"Until he is avenged," she would say; "until his murderers have suffered what he suffered, if that be possible!"

Behind her, leaning on the back of her chair, was her young daughter, a girl of sixteen--that child who had never seen her father's face, who had been brought over to France by stealth in swaddling clothes, who had suffered all the miseries of exile, and shared all the poverty which her mother's position had forced upon them.

Everybody knows the story of how the queen kept this child in bed in winter, because they could afford no fire in their room. Possibly she did this to shame the king, Louis XIV, who denied the necessaries of existence to the daughter of Henry IV.

The princess was at the present time just passing from girlhood into womanhood. She gave promise of great beauty, which was to be fully realized. There was a triumphant look on her face; indeed, on the faces of all those present, for kneeling at the queen's feet was a messenger who had just arrived from Holland bearing the news that a deputation from England had waited on her son, Charles II, and had invited him back to England, entreating him to suffer himself to be placed upon that throne which had cost his father his life.

After the envoy had delivered his message, a great silence fell upon all present.

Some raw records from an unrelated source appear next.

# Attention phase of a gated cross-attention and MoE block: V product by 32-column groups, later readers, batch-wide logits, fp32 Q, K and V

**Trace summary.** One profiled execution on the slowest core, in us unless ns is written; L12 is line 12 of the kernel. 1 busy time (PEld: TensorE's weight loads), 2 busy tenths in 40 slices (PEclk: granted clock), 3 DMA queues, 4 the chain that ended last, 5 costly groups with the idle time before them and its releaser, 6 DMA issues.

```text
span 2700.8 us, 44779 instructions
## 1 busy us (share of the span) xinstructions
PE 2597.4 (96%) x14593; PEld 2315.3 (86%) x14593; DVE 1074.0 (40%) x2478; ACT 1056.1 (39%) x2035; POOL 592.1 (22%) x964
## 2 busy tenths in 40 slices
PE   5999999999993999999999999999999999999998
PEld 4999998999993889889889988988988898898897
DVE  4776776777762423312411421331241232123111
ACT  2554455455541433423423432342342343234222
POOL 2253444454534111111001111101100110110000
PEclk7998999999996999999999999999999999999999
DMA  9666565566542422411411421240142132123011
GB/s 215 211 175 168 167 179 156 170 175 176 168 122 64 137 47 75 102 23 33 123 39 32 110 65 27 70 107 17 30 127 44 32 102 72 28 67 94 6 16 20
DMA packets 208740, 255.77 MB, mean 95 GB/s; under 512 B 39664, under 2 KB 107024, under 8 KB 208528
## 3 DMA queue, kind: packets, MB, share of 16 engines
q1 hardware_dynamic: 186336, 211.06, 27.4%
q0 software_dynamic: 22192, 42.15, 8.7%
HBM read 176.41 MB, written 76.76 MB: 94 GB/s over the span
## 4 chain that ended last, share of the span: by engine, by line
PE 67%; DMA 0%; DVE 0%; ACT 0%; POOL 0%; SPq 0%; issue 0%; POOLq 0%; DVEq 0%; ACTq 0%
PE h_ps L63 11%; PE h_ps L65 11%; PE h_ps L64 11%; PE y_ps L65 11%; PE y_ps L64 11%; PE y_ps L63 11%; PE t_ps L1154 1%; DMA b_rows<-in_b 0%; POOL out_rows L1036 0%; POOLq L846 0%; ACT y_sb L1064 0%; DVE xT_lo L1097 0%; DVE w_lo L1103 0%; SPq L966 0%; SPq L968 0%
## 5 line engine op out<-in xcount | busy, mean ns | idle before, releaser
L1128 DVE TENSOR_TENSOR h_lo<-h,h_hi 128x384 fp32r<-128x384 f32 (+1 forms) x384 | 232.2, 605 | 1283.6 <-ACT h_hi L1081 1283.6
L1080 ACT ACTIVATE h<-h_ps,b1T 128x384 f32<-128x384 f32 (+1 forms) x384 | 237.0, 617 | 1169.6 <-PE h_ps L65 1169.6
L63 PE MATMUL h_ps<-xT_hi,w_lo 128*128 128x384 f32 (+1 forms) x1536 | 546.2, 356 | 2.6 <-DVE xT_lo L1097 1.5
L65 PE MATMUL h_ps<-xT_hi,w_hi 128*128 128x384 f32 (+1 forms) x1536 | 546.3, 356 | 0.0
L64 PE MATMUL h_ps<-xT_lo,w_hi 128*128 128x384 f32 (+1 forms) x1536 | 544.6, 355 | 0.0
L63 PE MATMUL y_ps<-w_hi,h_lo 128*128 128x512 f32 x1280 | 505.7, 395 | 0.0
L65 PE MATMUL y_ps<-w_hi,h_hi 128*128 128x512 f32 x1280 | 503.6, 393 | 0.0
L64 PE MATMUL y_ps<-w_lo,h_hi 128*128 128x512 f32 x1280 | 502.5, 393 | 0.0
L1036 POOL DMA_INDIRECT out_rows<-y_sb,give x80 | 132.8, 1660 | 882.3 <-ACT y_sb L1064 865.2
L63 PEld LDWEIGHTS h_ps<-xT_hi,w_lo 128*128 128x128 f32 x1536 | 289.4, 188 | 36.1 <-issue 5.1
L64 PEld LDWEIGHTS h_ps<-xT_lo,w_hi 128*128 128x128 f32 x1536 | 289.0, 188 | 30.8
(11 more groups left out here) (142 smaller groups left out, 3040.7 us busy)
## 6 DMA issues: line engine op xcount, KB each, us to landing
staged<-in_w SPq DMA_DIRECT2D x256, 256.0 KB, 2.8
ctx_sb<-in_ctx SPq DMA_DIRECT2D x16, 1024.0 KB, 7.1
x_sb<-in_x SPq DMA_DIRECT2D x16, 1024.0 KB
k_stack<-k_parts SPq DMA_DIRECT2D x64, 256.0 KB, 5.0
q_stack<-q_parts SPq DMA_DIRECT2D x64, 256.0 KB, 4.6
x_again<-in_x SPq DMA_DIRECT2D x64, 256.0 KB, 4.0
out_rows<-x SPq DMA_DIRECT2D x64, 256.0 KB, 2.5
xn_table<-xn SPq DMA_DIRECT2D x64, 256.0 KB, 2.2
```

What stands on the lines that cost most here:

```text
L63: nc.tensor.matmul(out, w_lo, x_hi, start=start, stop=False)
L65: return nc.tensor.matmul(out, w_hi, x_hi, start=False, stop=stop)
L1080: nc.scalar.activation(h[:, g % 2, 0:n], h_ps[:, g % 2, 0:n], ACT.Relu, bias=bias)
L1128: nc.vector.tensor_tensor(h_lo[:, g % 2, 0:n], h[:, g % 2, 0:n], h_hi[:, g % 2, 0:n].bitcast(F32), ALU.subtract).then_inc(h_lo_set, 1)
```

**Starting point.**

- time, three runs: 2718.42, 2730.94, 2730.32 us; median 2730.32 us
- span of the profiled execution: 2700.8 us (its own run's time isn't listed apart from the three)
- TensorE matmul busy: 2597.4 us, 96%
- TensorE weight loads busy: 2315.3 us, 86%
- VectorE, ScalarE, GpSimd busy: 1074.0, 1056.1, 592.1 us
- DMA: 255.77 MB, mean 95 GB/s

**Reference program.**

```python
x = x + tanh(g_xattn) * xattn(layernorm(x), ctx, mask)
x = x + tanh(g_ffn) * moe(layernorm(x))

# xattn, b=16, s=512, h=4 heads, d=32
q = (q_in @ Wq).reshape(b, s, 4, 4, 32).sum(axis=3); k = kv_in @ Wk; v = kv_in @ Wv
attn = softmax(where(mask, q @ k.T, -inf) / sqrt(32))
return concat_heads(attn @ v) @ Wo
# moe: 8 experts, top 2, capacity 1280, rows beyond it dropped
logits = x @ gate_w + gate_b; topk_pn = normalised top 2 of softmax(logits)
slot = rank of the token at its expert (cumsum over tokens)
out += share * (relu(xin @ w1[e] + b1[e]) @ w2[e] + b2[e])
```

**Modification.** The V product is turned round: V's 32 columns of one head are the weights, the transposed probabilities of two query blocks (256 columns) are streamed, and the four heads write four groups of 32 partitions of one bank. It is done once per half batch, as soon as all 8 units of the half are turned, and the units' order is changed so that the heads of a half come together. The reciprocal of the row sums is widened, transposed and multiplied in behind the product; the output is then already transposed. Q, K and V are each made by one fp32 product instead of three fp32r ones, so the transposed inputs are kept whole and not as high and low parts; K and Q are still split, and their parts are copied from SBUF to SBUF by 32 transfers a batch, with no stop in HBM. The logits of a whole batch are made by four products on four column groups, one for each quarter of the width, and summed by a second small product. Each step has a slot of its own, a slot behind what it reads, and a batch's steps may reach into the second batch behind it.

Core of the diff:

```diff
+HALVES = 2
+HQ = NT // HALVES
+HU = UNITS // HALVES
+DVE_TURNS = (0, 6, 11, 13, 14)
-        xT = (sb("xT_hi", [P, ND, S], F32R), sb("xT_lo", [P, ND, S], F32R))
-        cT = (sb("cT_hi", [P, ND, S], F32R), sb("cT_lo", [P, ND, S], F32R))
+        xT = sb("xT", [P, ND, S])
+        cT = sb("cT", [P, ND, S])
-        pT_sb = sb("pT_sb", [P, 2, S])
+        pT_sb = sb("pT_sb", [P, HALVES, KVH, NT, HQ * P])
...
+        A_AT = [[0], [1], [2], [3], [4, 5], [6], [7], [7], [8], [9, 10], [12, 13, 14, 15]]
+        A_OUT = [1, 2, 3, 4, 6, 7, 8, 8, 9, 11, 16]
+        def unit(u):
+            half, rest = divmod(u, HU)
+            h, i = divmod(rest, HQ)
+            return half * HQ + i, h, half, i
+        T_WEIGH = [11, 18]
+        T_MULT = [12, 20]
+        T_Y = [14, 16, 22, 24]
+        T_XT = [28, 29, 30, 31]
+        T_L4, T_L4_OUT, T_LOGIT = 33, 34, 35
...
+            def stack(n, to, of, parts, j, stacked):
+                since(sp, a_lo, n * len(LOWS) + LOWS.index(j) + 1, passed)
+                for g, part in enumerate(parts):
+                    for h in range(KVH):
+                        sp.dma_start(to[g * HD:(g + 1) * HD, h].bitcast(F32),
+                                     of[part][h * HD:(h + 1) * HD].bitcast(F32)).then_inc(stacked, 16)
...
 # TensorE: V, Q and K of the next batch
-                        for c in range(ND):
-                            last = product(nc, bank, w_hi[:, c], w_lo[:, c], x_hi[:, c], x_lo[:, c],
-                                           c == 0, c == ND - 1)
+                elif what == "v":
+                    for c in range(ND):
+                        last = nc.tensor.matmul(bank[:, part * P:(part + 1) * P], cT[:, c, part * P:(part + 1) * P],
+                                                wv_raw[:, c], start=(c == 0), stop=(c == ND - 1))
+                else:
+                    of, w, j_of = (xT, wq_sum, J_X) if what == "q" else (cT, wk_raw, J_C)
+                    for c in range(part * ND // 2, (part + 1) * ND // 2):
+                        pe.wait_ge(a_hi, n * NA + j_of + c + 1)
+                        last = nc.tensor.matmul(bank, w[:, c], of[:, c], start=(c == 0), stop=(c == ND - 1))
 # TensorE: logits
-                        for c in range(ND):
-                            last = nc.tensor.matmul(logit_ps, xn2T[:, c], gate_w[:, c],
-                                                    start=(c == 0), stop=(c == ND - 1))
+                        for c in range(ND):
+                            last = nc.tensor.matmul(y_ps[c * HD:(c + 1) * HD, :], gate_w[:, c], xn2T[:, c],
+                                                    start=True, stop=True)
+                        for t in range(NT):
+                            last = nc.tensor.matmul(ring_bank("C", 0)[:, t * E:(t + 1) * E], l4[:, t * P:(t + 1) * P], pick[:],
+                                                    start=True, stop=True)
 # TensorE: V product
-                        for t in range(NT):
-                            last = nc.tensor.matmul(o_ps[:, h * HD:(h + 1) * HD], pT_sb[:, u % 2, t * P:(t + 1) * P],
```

The queen, for a few seconds, seemed incapable of realizing the truth. It is at this moment we introduce our readers to her court.

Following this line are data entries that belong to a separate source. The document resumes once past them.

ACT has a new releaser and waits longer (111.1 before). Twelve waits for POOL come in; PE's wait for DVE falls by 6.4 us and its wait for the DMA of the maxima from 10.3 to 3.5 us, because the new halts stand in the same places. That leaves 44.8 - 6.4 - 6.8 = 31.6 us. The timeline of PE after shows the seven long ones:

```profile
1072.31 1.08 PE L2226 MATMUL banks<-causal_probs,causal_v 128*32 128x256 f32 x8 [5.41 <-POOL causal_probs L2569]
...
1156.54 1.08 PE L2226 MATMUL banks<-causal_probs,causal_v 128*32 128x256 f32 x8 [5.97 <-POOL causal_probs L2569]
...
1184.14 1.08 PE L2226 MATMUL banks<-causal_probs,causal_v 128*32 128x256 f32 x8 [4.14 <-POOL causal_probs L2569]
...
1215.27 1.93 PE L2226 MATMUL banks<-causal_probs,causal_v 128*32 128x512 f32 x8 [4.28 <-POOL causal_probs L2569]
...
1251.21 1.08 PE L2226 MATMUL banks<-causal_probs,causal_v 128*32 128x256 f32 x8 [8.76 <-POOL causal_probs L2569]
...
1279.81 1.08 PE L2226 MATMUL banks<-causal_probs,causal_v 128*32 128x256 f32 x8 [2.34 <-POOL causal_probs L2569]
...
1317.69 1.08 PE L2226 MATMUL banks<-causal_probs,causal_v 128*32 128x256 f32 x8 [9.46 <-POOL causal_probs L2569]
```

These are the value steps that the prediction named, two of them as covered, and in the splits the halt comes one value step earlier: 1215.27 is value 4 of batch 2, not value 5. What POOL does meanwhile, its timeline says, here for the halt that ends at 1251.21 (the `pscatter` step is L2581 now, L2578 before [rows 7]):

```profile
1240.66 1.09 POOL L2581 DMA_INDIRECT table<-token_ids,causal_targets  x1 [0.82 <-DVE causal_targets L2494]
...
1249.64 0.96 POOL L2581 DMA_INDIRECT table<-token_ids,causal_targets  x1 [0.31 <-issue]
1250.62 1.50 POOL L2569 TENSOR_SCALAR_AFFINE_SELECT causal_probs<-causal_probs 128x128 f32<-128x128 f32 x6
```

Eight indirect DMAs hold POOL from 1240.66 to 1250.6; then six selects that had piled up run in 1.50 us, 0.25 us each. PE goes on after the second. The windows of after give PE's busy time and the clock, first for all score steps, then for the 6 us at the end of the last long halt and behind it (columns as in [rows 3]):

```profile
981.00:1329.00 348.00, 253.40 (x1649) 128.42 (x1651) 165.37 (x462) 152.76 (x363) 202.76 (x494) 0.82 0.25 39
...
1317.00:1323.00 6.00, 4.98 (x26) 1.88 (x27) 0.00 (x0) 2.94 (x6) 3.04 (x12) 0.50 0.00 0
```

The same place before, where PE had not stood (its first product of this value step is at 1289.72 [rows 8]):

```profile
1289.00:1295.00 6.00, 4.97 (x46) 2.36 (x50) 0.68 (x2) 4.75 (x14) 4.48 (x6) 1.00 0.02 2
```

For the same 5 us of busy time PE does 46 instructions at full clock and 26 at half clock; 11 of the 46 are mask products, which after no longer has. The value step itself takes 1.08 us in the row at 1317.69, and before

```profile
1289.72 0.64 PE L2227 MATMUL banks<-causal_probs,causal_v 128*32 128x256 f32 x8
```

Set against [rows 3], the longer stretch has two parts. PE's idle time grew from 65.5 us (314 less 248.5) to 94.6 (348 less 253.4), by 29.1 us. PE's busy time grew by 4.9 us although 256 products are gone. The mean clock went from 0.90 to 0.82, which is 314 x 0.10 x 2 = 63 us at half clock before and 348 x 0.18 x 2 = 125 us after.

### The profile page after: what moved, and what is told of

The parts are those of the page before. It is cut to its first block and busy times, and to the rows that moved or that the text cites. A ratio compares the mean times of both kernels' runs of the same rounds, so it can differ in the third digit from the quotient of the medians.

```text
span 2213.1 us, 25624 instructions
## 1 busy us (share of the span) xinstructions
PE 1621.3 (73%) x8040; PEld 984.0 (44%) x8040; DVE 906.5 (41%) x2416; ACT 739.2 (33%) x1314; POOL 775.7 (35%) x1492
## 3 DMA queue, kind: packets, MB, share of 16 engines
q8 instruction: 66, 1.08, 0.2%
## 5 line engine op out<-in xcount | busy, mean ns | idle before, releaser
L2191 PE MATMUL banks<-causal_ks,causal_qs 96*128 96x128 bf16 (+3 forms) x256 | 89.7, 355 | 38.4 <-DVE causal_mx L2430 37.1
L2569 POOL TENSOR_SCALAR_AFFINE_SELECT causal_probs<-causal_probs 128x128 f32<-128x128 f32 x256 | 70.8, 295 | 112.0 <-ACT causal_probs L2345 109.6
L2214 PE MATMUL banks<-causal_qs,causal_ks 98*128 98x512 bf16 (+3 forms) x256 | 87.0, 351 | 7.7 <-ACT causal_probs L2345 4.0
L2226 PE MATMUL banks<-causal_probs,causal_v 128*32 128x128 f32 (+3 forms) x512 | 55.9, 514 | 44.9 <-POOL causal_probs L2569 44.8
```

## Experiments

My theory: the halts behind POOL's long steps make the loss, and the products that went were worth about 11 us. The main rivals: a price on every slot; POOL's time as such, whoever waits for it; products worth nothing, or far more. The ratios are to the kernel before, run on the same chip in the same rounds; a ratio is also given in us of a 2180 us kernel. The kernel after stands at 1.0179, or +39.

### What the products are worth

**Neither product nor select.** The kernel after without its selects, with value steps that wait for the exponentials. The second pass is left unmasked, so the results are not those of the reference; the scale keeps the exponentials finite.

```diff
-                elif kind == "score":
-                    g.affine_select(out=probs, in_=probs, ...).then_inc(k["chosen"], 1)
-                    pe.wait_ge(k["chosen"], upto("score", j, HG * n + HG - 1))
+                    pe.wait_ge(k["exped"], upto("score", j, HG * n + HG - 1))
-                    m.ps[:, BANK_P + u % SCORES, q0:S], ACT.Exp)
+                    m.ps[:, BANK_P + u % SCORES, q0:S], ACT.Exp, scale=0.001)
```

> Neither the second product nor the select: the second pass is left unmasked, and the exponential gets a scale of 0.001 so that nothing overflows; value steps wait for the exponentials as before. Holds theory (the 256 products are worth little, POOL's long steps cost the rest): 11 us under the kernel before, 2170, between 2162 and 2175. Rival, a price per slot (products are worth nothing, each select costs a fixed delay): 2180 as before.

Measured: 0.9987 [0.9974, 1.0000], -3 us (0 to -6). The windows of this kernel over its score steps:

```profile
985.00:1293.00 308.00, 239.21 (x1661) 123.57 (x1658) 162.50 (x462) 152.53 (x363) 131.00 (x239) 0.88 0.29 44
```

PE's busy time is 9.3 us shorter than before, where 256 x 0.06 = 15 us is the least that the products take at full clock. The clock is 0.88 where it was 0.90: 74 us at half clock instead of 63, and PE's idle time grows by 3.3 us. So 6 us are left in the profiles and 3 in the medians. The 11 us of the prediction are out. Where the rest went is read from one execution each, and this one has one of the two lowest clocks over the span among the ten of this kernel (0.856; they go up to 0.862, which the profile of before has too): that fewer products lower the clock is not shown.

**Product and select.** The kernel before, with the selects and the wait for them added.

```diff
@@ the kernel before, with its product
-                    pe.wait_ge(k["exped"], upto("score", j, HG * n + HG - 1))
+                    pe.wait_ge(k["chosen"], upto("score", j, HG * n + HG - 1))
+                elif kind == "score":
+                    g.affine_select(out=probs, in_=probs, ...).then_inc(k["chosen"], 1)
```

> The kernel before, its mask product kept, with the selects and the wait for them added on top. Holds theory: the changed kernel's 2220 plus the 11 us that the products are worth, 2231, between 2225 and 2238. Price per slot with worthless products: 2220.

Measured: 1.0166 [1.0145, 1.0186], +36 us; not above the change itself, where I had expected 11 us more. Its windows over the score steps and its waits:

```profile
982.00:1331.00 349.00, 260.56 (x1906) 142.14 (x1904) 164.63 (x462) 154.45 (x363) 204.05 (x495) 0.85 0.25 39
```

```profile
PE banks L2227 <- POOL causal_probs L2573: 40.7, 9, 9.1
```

Suddenly a little voice broke the silence, and a childish figure, a girl of ten or eleven years old, sprang forward, and holding out with both her little hands a somewhat shabby white satin gown, she pirouetted into the centre of the room, and, dancing on the tips of her toes, sang gaily: "The king has come in to his own again; the king has come in to his own!"

The ice was broken: a general movement took place. A young woman in a tight-fitting black gown and a white cap sprang after the child and passionately shook her.

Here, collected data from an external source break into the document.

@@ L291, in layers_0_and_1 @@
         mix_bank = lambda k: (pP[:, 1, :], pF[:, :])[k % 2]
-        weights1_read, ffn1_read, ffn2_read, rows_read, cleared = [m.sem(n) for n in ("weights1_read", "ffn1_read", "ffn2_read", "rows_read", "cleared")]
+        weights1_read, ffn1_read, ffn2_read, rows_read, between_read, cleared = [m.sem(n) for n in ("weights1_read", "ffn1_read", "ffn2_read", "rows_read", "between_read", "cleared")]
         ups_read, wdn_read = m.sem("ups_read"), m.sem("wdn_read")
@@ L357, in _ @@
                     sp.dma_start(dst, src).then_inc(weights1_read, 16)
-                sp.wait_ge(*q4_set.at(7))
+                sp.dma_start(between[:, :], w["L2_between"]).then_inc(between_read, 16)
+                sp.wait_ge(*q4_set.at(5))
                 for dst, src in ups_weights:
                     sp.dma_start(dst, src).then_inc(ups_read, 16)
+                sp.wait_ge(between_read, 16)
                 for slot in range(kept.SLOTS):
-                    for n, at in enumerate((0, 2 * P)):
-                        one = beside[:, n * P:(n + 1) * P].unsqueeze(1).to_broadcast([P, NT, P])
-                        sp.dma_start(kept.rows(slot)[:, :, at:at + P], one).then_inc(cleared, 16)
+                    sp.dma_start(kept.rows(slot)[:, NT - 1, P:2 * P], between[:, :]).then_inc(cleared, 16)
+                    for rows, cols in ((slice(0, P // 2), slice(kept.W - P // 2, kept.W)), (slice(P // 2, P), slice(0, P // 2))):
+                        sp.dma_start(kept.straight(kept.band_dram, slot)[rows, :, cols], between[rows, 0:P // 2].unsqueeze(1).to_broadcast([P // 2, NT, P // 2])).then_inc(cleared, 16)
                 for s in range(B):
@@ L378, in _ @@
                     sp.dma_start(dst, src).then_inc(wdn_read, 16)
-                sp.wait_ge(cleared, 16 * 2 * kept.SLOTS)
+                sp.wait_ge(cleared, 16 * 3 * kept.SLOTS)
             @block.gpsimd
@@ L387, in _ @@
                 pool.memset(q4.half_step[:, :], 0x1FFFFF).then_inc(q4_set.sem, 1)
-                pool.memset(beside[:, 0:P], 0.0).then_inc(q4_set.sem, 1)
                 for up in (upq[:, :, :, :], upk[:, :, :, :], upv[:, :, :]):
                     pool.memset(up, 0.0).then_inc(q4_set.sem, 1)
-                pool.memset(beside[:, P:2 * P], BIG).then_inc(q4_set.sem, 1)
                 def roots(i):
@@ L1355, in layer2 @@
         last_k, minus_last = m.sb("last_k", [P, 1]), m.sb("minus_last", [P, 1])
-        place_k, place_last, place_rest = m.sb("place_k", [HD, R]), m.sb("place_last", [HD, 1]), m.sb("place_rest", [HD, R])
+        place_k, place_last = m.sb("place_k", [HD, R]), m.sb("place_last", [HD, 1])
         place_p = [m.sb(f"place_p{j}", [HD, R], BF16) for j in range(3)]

"How dare you; how dare you!" she exclaimed; but the child twisted herself free of her, and ran lightly to the Princess Henrietta, hiding herself in the folds of her gown.

"Let her alone," said the queen, "she has spoken for us all." And a smile such as had not been seen on that royal face for many a day crept over the widowed queen's countenance. Regaining her self-command, she said to the messenger still kneeling before her:

"I thank you for the haste you have made in coming to us, and I bid you return with equal haste to my dear son, and tell his majesty that all loyal hearts rejoice with him, and that we await but his command to join him in England. Until then we will abide here as patient and loyal subjects."